Los Angeles, CA–There are certain respects in which Los Angeles, for all its innate advantages, feels like an unsustainable city. It has the nation’s largest homeless population, the worst traffic, and numerous other service failures. Lack of money isn’t the problem, since the city has both high taxes and a wealthy population. It is instead because large sums go to employee pension benefits, sucking money from core services, and serving as a case study in how misappropriated resources can sink a city.

Indeed Los Angeles, like so many major U.S. cities, is being crippled by its public employee pension debt. According to the most recent actuarial report, the city’s three retirement systems–for public safety workers, water and power workers, and general employees–have a combined $15 billion debt. In the last 2 years, the city has put $2 billion into the system, accounting for 20% of annual general fund revenue. Despite this, the system is only 78% funded, according to city budget officials. And chances are this figure is generously high, since it assumes future returns of between 7.5% and 8.5%, rather than the 5.5% investment return assumption used by Moody’s. Under this latter assumption, the city’s pension debt is closer to $26 billion, and figures are set to greatly increase in coming years.

This wasn’t an issue for Los Angeles until recently. In 2003, the pension system was almost fully funded, accounting for 3% of city expenditures. A combination of factors caused the spike.

One is increased retirement expenses. In 2001, city voters approved a Tier 5 retirement plan, allowing public safety workers to retire at age 50 with up to 90% of their salaries, and 3% annual cost-of-living increases. Ever since, annual liabilities have skyrocketed, and L.A’s public safety workers get some of the nation’s highest average payouts.

“In 2014,” writes the Los Angeles Times in a lengthy November report, “the [public safety worker] fund’s average pension of $62,964 exceeded those for New York City firefighters ($60,136), New York City police officers ($44,133) and Chicago police officers ($49,535), among others.”

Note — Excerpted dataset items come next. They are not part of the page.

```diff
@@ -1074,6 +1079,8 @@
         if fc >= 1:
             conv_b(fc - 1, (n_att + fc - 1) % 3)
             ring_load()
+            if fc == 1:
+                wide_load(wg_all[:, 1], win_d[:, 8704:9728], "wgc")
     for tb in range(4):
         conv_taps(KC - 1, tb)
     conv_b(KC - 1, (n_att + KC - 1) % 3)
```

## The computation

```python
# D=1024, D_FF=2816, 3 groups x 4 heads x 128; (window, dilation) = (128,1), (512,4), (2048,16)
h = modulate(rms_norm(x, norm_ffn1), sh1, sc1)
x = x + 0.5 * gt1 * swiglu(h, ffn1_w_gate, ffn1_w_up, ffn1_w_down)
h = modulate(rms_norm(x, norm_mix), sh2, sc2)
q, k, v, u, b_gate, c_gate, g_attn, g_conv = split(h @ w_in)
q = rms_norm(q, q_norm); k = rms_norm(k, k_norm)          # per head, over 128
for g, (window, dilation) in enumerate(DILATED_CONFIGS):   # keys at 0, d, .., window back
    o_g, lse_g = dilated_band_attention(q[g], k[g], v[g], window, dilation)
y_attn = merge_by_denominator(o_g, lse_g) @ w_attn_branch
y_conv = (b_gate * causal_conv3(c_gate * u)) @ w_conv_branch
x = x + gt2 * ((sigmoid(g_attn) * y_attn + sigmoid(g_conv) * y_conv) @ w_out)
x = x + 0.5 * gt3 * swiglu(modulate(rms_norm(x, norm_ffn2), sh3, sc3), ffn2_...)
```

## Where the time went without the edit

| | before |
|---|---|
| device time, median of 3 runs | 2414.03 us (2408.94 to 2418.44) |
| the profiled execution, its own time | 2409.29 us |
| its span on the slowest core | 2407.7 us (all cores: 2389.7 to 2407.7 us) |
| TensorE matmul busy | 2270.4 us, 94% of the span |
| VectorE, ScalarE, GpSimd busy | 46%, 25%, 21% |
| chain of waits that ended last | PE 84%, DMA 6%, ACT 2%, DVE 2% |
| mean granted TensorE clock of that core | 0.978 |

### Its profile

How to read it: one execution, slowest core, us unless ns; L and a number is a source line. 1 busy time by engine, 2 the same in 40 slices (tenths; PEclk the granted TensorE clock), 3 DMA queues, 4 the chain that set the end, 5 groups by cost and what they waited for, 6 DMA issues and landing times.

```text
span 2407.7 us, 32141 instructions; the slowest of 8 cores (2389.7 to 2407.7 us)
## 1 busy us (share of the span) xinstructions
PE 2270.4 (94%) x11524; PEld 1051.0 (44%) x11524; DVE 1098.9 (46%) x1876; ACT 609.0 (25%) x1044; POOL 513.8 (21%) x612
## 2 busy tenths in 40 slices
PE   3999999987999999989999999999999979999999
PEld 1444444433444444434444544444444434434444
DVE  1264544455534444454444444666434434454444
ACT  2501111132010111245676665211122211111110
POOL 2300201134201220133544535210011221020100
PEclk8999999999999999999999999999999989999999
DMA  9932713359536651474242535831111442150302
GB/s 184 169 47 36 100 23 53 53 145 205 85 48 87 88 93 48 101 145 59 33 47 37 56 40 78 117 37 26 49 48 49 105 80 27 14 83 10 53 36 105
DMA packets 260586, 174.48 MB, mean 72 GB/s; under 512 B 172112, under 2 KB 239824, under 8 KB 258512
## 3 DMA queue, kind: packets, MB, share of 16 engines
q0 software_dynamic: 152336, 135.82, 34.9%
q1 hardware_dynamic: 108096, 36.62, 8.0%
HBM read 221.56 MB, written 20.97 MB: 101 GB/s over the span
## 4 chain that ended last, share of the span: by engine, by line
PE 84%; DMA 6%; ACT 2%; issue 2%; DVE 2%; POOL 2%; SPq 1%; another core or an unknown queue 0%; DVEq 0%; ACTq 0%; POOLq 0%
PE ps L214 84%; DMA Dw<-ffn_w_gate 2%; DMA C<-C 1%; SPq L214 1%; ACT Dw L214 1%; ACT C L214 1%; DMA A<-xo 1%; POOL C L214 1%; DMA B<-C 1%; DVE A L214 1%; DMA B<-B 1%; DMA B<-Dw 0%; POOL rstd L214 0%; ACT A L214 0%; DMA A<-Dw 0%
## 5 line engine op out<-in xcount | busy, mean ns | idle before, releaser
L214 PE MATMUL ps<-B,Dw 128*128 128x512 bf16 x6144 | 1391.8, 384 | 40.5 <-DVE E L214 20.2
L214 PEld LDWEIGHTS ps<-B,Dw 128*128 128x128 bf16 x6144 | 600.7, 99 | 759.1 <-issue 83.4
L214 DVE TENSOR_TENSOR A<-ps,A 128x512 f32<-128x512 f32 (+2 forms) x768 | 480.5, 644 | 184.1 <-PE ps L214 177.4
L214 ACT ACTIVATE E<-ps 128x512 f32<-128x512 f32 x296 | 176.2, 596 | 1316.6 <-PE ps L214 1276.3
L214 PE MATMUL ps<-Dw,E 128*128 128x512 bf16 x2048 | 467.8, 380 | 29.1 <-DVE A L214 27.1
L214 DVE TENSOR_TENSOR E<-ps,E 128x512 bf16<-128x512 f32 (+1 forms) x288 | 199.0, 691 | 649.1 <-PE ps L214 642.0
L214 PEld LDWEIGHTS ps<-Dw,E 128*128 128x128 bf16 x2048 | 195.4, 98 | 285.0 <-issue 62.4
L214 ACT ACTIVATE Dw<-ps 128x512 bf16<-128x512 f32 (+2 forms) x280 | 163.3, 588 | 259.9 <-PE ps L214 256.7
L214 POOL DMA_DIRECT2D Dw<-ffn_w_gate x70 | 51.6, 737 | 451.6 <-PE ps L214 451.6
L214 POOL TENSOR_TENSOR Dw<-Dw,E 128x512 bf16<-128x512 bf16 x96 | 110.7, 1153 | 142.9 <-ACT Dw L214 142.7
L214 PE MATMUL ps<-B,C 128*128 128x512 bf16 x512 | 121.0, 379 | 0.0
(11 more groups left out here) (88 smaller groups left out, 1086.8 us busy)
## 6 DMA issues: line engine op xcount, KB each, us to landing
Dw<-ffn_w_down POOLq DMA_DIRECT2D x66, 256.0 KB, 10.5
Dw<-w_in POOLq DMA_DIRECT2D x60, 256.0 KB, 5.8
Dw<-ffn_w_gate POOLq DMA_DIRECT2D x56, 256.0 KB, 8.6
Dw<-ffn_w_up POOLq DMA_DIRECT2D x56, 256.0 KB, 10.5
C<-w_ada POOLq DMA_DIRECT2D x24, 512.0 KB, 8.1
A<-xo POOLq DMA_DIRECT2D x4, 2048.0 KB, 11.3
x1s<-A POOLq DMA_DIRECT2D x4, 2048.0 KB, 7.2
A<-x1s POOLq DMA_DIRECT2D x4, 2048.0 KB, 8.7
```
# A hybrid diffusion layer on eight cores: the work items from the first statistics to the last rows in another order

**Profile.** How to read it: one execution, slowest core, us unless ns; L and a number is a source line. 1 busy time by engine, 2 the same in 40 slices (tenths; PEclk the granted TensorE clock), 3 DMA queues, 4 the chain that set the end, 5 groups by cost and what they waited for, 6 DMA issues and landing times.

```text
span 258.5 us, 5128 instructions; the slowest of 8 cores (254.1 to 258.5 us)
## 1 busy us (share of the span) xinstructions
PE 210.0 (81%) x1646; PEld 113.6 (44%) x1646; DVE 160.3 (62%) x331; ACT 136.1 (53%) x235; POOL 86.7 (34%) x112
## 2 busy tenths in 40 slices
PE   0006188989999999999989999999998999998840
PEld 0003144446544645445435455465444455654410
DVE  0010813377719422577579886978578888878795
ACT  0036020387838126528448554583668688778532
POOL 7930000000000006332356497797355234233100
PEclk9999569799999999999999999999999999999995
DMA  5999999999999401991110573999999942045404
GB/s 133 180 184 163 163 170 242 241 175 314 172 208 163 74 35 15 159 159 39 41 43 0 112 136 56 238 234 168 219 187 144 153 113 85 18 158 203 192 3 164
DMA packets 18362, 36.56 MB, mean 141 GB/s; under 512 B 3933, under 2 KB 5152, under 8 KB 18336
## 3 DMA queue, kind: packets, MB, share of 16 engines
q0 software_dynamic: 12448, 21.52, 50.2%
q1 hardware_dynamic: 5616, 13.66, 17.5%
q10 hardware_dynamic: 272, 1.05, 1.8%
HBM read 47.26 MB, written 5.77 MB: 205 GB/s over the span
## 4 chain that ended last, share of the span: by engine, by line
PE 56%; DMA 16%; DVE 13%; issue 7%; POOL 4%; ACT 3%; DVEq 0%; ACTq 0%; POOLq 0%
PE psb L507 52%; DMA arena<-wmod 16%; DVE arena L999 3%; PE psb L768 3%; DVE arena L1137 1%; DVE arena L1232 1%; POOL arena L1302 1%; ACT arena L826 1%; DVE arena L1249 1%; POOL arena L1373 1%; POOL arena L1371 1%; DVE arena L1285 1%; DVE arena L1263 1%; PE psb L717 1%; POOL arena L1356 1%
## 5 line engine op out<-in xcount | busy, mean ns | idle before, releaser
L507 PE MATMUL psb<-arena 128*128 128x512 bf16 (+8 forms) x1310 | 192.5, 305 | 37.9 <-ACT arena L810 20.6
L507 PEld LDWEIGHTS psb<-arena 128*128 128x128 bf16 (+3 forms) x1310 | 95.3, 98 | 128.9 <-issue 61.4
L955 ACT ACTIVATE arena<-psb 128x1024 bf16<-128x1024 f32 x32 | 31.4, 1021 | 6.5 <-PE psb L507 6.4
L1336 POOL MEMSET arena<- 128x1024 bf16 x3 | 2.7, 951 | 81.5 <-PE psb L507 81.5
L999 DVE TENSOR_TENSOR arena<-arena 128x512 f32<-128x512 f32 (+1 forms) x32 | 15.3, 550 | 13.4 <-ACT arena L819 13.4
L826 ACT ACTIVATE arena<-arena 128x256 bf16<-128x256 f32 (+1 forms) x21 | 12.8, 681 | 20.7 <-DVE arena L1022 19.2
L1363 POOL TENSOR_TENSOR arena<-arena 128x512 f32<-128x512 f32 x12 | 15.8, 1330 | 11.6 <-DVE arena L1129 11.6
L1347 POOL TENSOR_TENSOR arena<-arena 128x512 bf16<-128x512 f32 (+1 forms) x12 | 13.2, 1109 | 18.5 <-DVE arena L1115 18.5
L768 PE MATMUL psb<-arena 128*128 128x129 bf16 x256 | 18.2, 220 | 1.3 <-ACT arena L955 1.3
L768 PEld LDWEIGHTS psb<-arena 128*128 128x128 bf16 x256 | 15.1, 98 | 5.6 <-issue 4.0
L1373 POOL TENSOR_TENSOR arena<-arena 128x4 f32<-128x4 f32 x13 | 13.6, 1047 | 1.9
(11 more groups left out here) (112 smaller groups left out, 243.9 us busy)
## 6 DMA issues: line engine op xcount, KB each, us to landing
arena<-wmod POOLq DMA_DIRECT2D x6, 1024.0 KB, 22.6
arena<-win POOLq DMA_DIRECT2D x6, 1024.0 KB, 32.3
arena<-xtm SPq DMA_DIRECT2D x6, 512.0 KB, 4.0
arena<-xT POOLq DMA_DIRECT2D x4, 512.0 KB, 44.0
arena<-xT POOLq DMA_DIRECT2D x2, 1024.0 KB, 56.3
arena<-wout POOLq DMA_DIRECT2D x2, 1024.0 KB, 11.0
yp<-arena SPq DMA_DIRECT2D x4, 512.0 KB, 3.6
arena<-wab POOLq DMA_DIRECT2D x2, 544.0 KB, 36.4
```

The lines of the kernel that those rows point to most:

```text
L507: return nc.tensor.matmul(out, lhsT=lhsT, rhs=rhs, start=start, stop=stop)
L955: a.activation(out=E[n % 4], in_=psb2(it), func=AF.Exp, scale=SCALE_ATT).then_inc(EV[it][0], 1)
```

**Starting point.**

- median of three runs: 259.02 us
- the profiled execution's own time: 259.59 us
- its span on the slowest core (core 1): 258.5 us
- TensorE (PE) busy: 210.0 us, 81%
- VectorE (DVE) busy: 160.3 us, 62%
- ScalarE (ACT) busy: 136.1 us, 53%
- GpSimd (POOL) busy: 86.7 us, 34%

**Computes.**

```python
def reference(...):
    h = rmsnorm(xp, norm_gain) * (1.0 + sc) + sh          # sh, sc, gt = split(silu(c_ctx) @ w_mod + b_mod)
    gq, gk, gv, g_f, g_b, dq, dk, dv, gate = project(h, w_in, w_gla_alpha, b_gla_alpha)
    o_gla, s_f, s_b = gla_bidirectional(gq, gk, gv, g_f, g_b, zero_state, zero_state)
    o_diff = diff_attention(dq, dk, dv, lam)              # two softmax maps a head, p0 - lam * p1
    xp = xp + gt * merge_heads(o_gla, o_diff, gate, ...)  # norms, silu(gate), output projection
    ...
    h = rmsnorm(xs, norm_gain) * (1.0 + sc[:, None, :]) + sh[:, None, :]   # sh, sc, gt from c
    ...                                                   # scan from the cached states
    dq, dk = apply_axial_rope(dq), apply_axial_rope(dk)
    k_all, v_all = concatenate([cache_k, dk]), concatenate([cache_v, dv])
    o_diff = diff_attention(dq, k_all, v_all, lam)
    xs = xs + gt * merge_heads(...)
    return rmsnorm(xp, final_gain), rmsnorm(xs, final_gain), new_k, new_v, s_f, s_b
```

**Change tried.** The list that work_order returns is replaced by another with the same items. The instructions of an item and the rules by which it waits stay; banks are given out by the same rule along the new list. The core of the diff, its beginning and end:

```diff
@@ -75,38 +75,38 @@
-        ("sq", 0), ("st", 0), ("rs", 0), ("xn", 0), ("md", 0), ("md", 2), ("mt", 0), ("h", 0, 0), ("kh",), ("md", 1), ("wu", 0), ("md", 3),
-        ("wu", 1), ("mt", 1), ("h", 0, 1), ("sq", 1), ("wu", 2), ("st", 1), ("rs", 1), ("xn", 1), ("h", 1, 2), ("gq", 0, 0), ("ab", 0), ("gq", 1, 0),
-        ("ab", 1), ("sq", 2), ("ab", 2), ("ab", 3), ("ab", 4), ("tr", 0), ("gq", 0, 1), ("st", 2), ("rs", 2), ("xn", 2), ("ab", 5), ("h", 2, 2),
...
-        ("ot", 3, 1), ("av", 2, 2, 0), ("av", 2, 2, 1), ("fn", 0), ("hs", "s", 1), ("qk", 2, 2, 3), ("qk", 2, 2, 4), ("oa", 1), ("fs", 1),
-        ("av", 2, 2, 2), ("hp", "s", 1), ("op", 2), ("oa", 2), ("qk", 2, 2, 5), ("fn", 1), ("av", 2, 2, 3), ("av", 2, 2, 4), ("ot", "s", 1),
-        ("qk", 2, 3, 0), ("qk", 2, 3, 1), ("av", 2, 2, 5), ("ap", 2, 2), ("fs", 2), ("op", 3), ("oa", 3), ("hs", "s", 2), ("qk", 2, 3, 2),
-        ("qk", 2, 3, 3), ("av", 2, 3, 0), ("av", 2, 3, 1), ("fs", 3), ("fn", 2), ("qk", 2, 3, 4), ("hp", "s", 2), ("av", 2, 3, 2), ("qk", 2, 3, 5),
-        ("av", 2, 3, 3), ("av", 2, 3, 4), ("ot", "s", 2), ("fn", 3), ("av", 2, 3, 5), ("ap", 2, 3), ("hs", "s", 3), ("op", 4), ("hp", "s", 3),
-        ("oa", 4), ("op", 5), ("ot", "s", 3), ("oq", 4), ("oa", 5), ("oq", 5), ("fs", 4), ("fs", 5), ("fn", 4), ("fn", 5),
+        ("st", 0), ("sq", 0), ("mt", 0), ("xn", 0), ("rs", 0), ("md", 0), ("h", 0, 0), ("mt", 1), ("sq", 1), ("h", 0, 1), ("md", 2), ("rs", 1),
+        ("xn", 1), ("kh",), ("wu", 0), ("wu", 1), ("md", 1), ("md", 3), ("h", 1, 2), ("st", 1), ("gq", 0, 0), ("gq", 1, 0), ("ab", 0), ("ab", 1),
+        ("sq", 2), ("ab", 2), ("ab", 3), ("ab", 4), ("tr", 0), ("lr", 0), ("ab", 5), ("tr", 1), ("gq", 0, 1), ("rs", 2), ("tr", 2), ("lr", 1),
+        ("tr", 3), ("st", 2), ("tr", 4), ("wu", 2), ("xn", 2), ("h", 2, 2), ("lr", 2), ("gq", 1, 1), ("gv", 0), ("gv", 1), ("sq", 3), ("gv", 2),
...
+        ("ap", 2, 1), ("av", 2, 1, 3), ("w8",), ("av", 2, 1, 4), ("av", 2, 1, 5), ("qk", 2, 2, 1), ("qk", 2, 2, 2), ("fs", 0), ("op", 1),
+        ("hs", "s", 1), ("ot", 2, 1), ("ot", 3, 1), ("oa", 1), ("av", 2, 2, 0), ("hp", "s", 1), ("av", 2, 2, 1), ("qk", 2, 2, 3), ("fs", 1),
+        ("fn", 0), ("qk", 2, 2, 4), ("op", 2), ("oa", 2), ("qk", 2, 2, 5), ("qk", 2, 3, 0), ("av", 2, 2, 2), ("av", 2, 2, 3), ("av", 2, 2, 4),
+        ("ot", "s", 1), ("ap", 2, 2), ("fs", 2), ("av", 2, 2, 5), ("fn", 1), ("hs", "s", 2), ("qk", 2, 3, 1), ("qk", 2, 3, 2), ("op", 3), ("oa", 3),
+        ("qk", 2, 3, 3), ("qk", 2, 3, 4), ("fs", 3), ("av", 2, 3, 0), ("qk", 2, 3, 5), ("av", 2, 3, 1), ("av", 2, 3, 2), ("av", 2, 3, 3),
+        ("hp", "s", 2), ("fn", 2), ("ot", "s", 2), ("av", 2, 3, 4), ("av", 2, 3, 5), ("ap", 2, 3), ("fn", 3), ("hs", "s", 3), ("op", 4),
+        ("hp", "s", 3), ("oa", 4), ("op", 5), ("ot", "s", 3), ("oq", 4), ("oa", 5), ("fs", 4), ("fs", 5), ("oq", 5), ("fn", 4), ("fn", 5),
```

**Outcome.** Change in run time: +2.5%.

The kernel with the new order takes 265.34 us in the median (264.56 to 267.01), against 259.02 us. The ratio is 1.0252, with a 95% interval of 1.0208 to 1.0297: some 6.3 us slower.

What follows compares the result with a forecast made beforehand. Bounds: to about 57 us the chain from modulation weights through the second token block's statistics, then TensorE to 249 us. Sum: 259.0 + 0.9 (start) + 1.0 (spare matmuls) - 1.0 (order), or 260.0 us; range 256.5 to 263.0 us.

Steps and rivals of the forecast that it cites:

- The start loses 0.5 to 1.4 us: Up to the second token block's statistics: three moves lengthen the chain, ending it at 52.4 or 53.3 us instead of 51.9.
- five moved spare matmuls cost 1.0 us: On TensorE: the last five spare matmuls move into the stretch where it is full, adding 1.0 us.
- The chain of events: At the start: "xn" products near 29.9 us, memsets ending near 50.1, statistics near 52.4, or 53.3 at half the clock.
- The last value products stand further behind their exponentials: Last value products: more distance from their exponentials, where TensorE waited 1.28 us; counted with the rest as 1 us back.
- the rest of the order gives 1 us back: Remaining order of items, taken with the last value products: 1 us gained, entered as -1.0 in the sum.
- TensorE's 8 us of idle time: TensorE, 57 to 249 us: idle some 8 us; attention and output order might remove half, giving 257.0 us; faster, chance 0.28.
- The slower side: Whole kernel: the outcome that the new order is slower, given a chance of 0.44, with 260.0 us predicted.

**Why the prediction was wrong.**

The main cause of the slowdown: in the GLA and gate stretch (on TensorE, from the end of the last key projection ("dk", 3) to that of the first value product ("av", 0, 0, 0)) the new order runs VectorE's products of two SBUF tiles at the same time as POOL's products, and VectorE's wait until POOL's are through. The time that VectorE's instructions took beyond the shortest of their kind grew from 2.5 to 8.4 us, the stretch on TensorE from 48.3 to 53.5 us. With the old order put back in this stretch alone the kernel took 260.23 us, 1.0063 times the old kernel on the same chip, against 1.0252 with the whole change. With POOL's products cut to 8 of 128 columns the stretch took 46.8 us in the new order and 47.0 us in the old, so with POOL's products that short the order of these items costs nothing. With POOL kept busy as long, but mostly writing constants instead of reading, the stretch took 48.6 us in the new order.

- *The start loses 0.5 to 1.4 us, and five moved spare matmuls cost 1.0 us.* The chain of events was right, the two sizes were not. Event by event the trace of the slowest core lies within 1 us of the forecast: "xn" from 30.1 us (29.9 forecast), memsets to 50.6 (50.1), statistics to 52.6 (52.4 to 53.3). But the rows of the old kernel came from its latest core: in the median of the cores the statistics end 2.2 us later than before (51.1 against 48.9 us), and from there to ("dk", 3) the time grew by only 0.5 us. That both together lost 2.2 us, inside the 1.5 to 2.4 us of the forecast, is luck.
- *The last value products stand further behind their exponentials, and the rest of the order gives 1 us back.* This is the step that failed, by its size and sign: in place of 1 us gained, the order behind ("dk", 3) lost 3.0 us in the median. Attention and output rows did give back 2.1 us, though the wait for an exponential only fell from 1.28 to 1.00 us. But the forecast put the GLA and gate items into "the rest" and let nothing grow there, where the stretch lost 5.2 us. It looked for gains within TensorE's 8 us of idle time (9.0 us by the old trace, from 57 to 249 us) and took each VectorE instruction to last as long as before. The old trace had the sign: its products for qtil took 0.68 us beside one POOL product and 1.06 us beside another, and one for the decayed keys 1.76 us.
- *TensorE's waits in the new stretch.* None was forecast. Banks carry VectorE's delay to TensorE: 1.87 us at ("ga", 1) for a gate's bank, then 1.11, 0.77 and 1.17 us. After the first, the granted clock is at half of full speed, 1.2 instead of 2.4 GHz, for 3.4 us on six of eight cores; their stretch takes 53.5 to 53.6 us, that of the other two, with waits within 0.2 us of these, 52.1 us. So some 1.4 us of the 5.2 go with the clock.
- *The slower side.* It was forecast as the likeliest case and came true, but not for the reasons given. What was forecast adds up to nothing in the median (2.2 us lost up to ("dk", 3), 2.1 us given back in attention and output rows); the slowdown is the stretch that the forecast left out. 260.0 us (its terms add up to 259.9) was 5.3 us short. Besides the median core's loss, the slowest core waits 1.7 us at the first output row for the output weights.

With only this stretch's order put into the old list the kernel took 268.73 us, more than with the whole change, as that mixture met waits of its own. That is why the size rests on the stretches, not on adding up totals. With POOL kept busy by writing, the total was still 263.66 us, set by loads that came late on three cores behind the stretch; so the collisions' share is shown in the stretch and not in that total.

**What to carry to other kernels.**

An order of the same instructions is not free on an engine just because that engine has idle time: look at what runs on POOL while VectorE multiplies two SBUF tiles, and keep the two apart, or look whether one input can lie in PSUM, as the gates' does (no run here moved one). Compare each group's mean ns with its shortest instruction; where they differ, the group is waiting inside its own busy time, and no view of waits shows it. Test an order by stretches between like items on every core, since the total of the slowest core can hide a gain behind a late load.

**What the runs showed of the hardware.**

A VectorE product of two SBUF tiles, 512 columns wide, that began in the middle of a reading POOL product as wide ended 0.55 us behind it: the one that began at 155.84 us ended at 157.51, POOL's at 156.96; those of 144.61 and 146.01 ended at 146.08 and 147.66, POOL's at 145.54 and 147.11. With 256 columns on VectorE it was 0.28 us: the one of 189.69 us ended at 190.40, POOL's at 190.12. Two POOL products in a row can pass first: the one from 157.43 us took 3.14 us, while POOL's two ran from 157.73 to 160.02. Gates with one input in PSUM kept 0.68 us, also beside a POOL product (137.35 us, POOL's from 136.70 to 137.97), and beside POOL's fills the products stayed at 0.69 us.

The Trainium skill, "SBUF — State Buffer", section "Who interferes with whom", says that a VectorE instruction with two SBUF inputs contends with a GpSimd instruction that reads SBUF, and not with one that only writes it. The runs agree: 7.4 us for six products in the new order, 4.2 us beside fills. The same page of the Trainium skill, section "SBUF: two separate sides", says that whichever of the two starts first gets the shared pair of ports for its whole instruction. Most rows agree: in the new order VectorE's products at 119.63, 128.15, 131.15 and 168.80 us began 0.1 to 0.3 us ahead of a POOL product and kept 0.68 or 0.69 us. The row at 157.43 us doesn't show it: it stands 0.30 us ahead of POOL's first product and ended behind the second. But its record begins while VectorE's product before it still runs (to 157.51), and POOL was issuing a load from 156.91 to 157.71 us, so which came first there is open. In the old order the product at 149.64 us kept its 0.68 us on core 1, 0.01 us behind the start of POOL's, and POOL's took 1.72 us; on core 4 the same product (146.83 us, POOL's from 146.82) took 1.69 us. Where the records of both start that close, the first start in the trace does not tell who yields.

In total, LA’s system has 38,113 retirees and beneficiaries receiving average yearly benefits of $48,218, and many of them no longer live in California, reducing these plans’ supposed multiplier benefits.

The second factor is returns that were less than anticipated–the 5-year averages were 6.8% for LACERS and 6.6% for LAFPP.

These factors explain why, between 2003 and 2012, pension costs grew by 25% annually, far outpacing the annual spending growth for core services like health and sanitation (6.2%), community development (2.7%), transportation (4.2%) and culture and recreation (.6%). There have been attempts, notably by ex-mayor Antonio Villaraigosa, to shave some of these benefits, but true structural reform is difficult. It is resisted politically by union interests, and legally by the “California Rule,” a state law that protects retirement benefits.

This is not an unusual problem for California cities. Unfunded pension liabilities have already caused bankruptcy in Stockton, Vallejo and San Bernardino; and eat up similarly large chunks of the budget in San Jose and San Diego (despite those cities’ previous reform attempts). L.A.’s situation already caused Miguel Santana, the city’s Chief Administrative Officer, towarn of potential bankruptcy. Whether or not that happens, the city is feeling the impact of steering 20% of revenue towards non-economical, non-service-oriented purposes.